Partitioning an existing table yearly in SQL Server with huge data

Question

I have a logs table for my application which is almost 3TB data. I want to partition this table yearly. Below is the scripts for Table, View, and indexes script:


GO
CREATE TABLE [dbo].[AuditLogs](
    [Id] [bigint] IDENTITY(1,1) NOT NULL,
    [BankId] [nvarchar](2) NULL,
    [Message] [nvarchar](max) NULL,
    [Level] [nvarchar](100) NULL,
    [TimeStamp] [datetimeoffset](7) NOT NULL,
    [FunctionName] [nvarchar](400) NULL,
    [CorrelationId] [uniqueidentifier] NULL,
 CONSTRAINT [PK_AuditLogs] PRIMARY KEY CLUSTERED 
(
    [Id] ASC
)WITH (PAD_INDEX = OFF, STATISTICS_NORECOMPUTE = OFF, IGNORE_DUP_KEY = OFF, ALLOW_ROW_LOCKS = ON, ALLOW_PAGE_LOCKS = ON, OPTIMIZE_FOR_SEQUENTIAL_KEY = OFF) ON [PRIMARY]
) ON [PRIMARY] TEXTIMAGE_ON [PRIMARY]
GO
/****** Object:  View [dbo].[View_RequestTime]    Script Date: 22/10/2023 2:56:01 PM ******/
SET ANSI_NULLS ON
GO
SET QUOTED_IDENTIFIER ON
GO
CREATE VIEW [dbo].[View_RequestTime]
AS
select [FunctionName],BankId,[TimeStamp],[ElapsedTime] from(
select
  ROW_NUMBER() over(partition by CorrelationId order by l.[TimeStamp])  AS Row#,
    l.[FunctionName],
    l.BankId,
    l.[TimeStamp],
    l.CorrelationId,
   DATEDIFF(millisecond,l.[TimeStamp],lead(l.[TimeStamp]) over(partition by CorrelationId order by l.[TimeStamp])) ElapsedTime
from AuditLogs l  where l.CorrelationId is not null
)lo  where Row#=1

GO
/****** Object:  View [dbo].[View_1]    Script Date: 22/10/2023 2:56:01 PM ******/
SET ANSI_NULLS ON
GO
SET QUOTED_IDENTIFIER ON
GO
SET ANSI_PADDING ON
GO
/****** Object:  Index [NonClusteredIndex-20220821-124100]    Script Date: 22/10/2023 2:56:01 PM ******/
CREATE NONCLUSTERED INDEX [NonClusteredIndex-20220821-124100] ON [dbo].[AuditLogs]
(
[Level] ASC,
[TimeStamp] ASC,
[FunctionName] ASC,
[CorrelationId] ASC,
[BankId] ASC

)WITH (PAD_INDEX = OFF, STATISTICS_NORECOMPUTE = OFF, SORT_IN_TEMPDB = OFF, DROP_EXISTING = OFF, ONLINE = OFF, ALLOW_ROW_LOCKS = ON, ALLOW_PAGE_LOCKS = ON, OPTIMIZE_FOR_SEQUENTIAL_KEY = OFF) ON [PRIMARY]
GO
/****** Object:  Index [NonClusteredIndex-20231011-105720]    Script Date: 22/10/2023 2:56:01 PM ******/
CREATE NONCLUSTERED INDEX [NonClusteredIndex-20231011-105720] ON [dbo].[AuditLogs]
(
    [CorrelationId] ASC
)
INCLUDE([BankId],[TimeStamp],[FunctionName]) WITH (PAD_INDEX = OFF, STATISTICS_NORECOMPUTE = OFF, SORT_IN_TEMPDB = OFF, DROP_EXISTING = OFF, ONLINE = OFF, ALLOW_ROW_LOCKS = ON, ALLOW_PAGE_LOCKS = ON, OPTIMIZE_FOR_SEQUENTIAL_KEY = OFF) ON [PRIMARY]
GO

My concern is how to create a partition function that works on yearly data partitioning.
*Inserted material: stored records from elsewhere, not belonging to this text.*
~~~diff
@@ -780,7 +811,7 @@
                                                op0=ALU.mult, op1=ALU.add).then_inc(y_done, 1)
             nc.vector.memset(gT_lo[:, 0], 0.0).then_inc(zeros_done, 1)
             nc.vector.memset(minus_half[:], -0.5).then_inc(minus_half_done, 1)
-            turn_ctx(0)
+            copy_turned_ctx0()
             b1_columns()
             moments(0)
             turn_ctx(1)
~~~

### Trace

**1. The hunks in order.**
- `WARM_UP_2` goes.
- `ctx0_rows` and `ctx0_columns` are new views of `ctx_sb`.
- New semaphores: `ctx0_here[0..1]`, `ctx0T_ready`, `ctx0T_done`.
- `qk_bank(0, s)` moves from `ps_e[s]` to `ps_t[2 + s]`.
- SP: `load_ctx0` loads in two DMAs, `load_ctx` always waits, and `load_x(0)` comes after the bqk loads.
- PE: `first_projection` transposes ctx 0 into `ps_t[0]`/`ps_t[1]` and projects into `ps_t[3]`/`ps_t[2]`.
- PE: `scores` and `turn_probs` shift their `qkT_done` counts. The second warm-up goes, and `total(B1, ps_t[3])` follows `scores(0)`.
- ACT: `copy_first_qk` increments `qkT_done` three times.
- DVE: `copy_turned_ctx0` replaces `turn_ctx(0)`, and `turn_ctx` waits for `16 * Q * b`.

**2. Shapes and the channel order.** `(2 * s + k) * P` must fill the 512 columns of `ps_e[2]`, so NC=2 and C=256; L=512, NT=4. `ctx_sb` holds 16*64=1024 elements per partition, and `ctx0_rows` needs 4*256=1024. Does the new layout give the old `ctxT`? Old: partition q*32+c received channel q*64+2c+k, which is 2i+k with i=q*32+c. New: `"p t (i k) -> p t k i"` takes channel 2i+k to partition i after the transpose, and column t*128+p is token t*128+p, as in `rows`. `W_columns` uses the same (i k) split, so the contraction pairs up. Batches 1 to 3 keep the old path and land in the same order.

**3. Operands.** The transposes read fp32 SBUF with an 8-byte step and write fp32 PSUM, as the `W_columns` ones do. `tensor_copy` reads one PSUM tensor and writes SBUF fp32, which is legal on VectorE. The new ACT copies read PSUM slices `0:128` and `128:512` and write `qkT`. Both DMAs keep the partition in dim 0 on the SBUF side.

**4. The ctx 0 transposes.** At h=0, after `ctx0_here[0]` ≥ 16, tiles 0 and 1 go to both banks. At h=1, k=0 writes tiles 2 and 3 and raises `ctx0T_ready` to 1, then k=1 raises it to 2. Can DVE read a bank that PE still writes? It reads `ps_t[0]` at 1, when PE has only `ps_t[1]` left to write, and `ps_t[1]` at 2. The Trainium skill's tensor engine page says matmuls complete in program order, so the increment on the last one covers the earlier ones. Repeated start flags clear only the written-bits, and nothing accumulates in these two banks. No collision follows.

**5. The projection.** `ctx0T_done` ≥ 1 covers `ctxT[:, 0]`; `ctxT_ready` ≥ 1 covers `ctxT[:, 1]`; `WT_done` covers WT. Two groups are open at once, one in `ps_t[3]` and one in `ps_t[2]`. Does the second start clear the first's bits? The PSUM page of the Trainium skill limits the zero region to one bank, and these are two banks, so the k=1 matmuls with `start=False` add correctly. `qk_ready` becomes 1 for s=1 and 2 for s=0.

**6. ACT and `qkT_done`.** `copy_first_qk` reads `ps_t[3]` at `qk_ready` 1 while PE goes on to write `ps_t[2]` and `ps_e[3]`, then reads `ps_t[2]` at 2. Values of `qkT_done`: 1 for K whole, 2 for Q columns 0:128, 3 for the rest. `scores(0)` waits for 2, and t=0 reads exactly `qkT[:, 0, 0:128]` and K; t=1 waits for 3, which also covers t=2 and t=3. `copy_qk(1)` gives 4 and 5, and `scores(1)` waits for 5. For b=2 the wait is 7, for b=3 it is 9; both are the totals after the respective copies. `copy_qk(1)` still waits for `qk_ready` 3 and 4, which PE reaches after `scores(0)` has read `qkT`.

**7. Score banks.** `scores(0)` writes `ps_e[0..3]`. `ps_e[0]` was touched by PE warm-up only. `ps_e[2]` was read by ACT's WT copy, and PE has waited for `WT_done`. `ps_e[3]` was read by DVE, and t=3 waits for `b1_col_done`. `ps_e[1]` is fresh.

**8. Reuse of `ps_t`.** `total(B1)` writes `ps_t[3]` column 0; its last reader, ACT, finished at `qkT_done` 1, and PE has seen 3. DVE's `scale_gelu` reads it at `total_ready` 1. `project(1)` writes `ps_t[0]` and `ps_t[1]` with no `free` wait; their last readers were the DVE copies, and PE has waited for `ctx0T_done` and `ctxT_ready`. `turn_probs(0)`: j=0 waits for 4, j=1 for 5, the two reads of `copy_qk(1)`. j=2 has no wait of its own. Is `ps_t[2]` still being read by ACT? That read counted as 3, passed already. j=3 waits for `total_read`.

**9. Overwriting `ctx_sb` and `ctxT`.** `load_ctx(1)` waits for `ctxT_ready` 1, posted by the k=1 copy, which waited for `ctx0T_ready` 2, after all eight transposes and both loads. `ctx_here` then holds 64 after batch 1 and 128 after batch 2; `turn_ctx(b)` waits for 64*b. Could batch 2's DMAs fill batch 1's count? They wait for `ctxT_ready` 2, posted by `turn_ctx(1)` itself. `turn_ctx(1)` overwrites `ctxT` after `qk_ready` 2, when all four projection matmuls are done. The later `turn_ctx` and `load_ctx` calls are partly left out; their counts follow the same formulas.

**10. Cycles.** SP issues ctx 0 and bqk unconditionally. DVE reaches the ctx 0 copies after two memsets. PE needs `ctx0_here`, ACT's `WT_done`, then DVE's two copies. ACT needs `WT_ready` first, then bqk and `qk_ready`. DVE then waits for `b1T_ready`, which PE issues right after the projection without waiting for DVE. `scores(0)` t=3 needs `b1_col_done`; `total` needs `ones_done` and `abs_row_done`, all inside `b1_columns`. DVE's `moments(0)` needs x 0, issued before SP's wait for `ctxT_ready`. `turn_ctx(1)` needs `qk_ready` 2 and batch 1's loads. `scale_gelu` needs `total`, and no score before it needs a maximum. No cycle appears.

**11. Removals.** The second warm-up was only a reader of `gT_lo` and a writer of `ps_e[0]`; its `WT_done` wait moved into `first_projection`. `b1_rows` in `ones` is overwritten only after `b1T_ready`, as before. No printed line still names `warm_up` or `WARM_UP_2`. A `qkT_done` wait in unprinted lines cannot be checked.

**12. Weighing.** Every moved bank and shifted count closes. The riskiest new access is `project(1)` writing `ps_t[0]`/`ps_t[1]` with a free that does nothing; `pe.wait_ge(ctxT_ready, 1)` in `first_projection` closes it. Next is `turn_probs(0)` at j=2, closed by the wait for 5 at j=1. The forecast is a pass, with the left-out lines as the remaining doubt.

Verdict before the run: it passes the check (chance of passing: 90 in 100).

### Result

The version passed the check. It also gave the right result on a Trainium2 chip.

Column for datetime is [TimeStamp] and I have Id as primary key(clustered index), so how I will create clustered index that works with partition? Any help and suggestion is highly appreciated, I have read this answer before posting this link.

Query Execution Plan: Here is the execution plan link

Below is the query that I ran on the view with very small data compared to actual data. It takes more than 2 minutes to execute.

SELECT [v].[BankId], [v].[FunctionName],
AVG(CAST([v].[ElapsedTime] AS float)) AS [TotalSucceedAvgTime], CAST(COUNT(CASE
    WHEN [v].[ElapsedTime] IS NOT NULL THEN 1
END) AS float) AS [TotalSucceedReq], 
CAST(COUNT(CASE WHEN [v].[ElapsedTime] IS NULL THEN 1
END) AS float) AS [TotalFailedReq], 
(CAST(COUNT(CASE
    WHEN [v].[ElapsedTime] IS NOT NULL THEN 1
END) AS float) / CAST(COUNT() AS float))  100.0E0 AS [SuccessRate], (CAST(COUNT(CASE
    WHEN [v].[ElapsedTime] IS NULL THEN 1
END) AS float) / CAST(COUNT() AS float))  100.0E0 AS [FailedRate]
FROM [View_RequestTime] AS [v]
WHERE (([v].[BankId] = 1)) AND ((CONVERT(date, [v].[TimeStamp]) >= '2022-05-05 00:00:00') AND (CONVERT(date, [v].[TimeStamp]) <= '2024-11-11 00:00:00'))
GROUP BY [v].[FunctionName], [v].[BankId]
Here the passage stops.